Yeah my flight’s leaving at 9, and it says I’ll be in Alberta by 2:30.

Okay… listen it might be easier if you can get a cab to the university. I live right by there and I can pick you up.

Sounds good buddy, I’ll figure that out once I land. 

I saw her Adidas sneakers from twenty feet away, hurrying across the bustling cafeteria, and was immediately elated at the prospect of seeing her, holding her, just one last time. I dropped my phone on the table and my shoulder was immediately wet with her tears, streaming like hot rain as she showered me with apologies. 
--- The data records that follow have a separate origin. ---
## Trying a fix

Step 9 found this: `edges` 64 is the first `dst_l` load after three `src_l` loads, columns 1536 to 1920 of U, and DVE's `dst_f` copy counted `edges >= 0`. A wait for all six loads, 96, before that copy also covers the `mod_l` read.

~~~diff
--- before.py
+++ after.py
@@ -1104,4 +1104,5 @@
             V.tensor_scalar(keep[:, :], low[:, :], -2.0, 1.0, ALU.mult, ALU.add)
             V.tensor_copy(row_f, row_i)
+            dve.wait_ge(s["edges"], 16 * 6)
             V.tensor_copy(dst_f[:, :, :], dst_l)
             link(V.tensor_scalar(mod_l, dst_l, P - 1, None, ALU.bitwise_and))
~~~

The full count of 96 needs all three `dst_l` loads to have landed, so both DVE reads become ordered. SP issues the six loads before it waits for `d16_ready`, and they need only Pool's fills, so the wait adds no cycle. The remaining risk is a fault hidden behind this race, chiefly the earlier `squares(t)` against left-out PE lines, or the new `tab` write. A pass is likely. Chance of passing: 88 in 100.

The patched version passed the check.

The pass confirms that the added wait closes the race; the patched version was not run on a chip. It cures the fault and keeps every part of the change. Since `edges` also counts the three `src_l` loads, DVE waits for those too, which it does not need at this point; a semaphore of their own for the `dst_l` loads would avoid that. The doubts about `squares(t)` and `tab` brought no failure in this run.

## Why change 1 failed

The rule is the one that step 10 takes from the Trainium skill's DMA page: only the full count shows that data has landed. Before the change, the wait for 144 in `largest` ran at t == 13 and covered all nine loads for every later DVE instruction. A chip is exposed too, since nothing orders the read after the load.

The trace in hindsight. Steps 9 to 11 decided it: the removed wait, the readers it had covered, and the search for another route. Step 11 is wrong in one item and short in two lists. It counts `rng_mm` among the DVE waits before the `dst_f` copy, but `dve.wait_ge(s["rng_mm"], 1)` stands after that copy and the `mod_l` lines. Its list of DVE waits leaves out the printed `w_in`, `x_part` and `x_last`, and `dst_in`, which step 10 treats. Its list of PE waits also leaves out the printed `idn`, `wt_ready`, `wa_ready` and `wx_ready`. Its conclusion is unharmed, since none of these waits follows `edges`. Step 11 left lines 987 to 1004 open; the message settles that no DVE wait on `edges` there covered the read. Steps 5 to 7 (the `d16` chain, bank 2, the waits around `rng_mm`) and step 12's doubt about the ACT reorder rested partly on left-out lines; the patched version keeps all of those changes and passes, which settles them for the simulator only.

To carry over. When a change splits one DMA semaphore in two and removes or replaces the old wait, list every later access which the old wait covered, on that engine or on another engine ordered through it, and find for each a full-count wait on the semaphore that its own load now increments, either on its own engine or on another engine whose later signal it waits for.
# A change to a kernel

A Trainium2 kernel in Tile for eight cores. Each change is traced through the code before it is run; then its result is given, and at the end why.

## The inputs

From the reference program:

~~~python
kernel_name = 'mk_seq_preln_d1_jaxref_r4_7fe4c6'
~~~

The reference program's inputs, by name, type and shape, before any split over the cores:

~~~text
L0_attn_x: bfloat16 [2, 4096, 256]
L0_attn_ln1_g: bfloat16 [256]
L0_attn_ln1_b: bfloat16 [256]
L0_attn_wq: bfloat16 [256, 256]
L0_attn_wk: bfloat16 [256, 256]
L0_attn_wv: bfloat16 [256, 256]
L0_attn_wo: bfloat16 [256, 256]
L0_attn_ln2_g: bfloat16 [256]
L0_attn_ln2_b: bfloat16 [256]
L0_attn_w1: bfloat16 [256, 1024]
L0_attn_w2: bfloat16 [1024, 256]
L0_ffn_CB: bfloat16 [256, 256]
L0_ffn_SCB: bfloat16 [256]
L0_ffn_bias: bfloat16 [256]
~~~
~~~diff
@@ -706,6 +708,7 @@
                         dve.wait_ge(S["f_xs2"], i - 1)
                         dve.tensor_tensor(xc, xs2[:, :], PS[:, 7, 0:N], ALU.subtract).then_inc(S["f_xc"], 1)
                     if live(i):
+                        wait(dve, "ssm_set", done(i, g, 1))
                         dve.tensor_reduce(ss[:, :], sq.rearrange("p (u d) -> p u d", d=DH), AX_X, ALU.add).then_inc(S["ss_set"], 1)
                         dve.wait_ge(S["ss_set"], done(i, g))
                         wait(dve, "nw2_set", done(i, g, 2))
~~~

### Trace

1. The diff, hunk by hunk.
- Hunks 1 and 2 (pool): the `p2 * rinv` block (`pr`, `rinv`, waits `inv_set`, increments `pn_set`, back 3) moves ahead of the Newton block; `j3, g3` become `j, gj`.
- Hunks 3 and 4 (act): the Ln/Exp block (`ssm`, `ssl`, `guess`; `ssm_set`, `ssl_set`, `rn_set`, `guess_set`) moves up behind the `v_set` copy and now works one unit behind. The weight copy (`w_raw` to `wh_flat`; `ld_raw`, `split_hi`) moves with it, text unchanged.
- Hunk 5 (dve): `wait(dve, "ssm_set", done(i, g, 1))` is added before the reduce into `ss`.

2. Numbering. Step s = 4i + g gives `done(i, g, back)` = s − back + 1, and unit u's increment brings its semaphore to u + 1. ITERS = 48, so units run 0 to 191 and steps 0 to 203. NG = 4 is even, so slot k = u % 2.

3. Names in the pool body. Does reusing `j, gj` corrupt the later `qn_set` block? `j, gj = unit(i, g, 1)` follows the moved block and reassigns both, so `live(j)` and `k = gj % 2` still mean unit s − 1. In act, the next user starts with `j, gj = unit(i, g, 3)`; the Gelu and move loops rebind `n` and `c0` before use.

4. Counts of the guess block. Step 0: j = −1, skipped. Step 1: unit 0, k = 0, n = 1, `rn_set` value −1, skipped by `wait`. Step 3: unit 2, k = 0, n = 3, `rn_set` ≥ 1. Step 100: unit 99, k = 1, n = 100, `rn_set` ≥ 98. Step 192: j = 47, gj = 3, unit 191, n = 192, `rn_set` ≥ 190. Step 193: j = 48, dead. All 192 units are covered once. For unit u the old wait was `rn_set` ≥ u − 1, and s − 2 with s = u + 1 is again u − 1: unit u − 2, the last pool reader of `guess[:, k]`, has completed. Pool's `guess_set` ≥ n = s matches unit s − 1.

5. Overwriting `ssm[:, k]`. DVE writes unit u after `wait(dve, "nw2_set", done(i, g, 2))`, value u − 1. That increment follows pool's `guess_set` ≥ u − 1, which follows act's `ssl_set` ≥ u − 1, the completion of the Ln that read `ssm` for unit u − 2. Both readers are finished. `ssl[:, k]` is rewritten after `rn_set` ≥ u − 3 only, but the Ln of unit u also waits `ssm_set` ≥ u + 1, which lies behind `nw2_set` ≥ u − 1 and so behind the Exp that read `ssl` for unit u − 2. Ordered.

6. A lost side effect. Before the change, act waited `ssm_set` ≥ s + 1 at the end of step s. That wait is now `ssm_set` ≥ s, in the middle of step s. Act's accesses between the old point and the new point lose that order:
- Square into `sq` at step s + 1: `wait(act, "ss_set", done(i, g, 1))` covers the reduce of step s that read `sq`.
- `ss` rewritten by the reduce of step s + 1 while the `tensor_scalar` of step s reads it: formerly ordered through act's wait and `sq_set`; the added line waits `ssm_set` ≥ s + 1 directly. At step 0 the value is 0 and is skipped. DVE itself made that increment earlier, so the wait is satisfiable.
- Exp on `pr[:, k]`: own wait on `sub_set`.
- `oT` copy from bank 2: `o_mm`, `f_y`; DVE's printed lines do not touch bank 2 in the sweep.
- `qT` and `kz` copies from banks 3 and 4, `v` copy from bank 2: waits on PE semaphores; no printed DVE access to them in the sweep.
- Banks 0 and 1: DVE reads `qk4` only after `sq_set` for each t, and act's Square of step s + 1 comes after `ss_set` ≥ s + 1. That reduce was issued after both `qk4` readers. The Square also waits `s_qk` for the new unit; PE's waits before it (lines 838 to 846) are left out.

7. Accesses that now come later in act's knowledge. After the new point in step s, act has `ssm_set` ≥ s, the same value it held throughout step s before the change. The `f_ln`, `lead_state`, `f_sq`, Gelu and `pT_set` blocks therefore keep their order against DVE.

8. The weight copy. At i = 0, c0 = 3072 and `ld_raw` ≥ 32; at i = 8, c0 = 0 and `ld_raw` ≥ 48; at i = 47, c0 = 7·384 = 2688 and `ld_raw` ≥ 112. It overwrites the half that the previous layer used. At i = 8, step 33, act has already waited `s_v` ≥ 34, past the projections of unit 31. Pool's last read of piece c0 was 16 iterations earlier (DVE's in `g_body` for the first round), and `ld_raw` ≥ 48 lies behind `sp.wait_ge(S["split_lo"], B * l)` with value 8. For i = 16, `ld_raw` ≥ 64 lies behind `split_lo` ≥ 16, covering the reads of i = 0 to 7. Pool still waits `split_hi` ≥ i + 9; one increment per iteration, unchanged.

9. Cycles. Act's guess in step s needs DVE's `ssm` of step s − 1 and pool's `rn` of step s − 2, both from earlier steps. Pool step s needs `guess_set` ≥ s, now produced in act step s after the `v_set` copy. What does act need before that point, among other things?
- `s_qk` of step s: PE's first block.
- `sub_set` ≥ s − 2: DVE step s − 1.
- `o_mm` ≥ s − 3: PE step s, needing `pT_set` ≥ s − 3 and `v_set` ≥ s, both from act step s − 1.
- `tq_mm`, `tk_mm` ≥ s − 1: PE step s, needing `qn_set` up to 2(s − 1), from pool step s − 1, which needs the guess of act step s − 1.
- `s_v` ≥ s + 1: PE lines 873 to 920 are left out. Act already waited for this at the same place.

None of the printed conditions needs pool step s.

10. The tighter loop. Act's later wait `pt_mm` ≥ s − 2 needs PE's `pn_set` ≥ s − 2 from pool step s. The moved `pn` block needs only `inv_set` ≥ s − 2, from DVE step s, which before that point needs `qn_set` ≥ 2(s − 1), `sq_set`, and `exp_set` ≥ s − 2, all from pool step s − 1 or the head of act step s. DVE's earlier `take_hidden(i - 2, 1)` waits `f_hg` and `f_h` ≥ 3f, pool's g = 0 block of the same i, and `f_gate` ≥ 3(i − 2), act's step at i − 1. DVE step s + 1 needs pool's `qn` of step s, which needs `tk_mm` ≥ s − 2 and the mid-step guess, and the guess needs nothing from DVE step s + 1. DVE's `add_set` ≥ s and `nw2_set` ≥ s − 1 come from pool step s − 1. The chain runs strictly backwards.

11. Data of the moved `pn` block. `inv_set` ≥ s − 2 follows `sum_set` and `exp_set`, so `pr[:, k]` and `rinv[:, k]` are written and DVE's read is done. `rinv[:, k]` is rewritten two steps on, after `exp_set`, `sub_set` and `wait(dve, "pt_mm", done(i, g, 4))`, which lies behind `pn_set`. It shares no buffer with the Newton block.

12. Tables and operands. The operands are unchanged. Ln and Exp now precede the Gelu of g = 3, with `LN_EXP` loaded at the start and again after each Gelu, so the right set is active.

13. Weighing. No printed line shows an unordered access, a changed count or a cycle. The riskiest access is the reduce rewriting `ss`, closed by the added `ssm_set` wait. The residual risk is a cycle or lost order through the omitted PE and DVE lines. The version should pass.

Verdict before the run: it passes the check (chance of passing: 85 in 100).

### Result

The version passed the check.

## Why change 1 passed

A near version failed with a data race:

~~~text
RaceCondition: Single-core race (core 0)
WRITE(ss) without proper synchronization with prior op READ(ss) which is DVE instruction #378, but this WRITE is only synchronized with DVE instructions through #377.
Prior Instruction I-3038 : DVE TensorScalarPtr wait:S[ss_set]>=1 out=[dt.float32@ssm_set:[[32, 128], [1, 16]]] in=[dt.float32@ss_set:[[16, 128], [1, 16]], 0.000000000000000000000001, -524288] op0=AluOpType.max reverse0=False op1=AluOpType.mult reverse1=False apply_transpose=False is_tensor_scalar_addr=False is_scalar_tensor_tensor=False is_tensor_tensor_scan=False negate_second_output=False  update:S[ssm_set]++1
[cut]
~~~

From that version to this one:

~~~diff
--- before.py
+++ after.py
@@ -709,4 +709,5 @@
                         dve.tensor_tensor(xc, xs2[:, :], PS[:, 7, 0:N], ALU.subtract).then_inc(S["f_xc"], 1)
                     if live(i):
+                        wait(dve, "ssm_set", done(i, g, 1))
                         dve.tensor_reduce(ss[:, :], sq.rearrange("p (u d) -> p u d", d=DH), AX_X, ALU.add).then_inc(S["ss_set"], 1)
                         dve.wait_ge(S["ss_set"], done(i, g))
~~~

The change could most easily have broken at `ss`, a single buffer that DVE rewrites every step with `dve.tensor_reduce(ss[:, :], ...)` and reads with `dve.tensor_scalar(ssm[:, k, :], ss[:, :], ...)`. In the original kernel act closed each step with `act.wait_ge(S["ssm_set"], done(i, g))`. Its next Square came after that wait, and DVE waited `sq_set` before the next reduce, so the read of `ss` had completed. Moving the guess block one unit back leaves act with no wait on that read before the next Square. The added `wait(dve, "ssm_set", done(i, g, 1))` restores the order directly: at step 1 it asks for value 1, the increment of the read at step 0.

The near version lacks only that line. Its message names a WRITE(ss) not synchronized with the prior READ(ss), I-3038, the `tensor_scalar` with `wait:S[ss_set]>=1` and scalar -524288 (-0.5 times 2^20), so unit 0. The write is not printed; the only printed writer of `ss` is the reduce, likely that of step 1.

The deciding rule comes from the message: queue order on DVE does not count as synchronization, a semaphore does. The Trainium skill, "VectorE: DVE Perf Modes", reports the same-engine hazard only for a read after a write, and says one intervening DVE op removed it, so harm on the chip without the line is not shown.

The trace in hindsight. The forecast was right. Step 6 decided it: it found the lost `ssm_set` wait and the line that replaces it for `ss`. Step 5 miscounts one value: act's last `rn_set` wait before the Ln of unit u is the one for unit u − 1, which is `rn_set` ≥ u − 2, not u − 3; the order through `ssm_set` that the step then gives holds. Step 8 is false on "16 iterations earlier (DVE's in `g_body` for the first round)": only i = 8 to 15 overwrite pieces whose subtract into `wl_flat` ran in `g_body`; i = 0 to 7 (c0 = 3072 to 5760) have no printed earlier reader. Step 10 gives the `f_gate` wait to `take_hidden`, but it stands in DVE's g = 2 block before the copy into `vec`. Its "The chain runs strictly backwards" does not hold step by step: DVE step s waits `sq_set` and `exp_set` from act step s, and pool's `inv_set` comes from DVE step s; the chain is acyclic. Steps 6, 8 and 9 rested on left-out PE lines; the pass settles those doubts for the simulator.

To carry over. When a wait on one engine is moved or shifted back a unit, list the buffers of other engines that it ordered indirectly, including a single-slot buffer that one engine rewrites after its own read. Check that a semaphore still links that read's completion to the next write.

“Aaron, I’m just so scared. I don’t want to have to lose you.”

I didn’t say anything for a while, just held her tight and let her shudder against me, until her sobs were congested gasps and she was ready to sit with me. 

“I don’t want to lose you either,” I said. “That is the direct opposite of why I’m doing this. I’m doing it because I’m really confused about what to do with my life, and I don’t want to be wasting time. I want to make myself into someone who can provide for you and who’s worthy of loving you. You just wouldn’t let me explain that to you.”

And there she was, crying again into my shoulder, our chairs pushed together as the crowds of humanity flowed about us. 

“I’m coming home to you as soon as I can,” I promised. “However that may look. By the time you’ve finished your degree, I’ll be able to either move back here, or move you out west with me. Regardless, Marae, all you have to do is not forget about all the things I’m making you feel right now. Remember it every day for me, the pain you’re feeling in this moment, and imagine how good it’s gonna feel to see it all pay off.”

She wiped her nose, still gasping for breath, trying to compose herself. “I can do that.”

“Good. Because I will never stop loving you. I promise.”

“I know you won’t.”

“Well, then, there’s nothing to worry about. You trust me, don’t you?”

She nodded. “Of course.”

“And you believe in me.”

“Of course I do. I know you’ve got this.”

We stayed at that table until it was time for me to go, but she stopped me. 

“Wait. Can I give you something?”

I took the book carefully from her hands, running my thumb across its laminated title. 

“I bought it because it’s about hope and overcoming hardships, and accepting that all we have is the present, this moment, and… and I think those are going to be some important things for us to remember. Both of us.”

I kissed her, hard, and I made sure she knew I would miss her dearly, for I do and I will, and now I am here in the bathroom stall at three o’clock in the morning, listening to the fat boy who is probably unaware of my presence, chewing. 

The surprise in his face is evident when I open the door and set my duffel bag by the sink. He dumps the rest of whatever it is he was eating in the trash and joins me in rinsing his hands, then positions himself in front of the mirror. I wait for him to go, but now he’s adjusting the greasy strands of hair on his melon-shaped head, and no, I do not know this boy; I just hate the way he’s standing here in the mirror instead of leaving. 

“Bro,” I say, turning from the sink. “It’s not that deep. Just go.”

He just glances at me and says stupidly, “Huh?”

“Man,” I say, “everybody thinks they’re everything. It is three in the morning right now, bro, and even if it wasn’t… I bet you three people total notice you today, and I bet you only one of them is going to give a single fuck about your appearance.”

I don’t wait for him to respond before I take my bag from the ground and push my way through the steel-handled door. I find a bench outside on the side of the mainroad, under the stars and the moon, all the open possibilities of the universe, and there is a lot of uncertainty in my heart at this moment, but I am smiling. There is a lot to be unsure about in this life, but the mystery of the adventure is what makes it so exciting.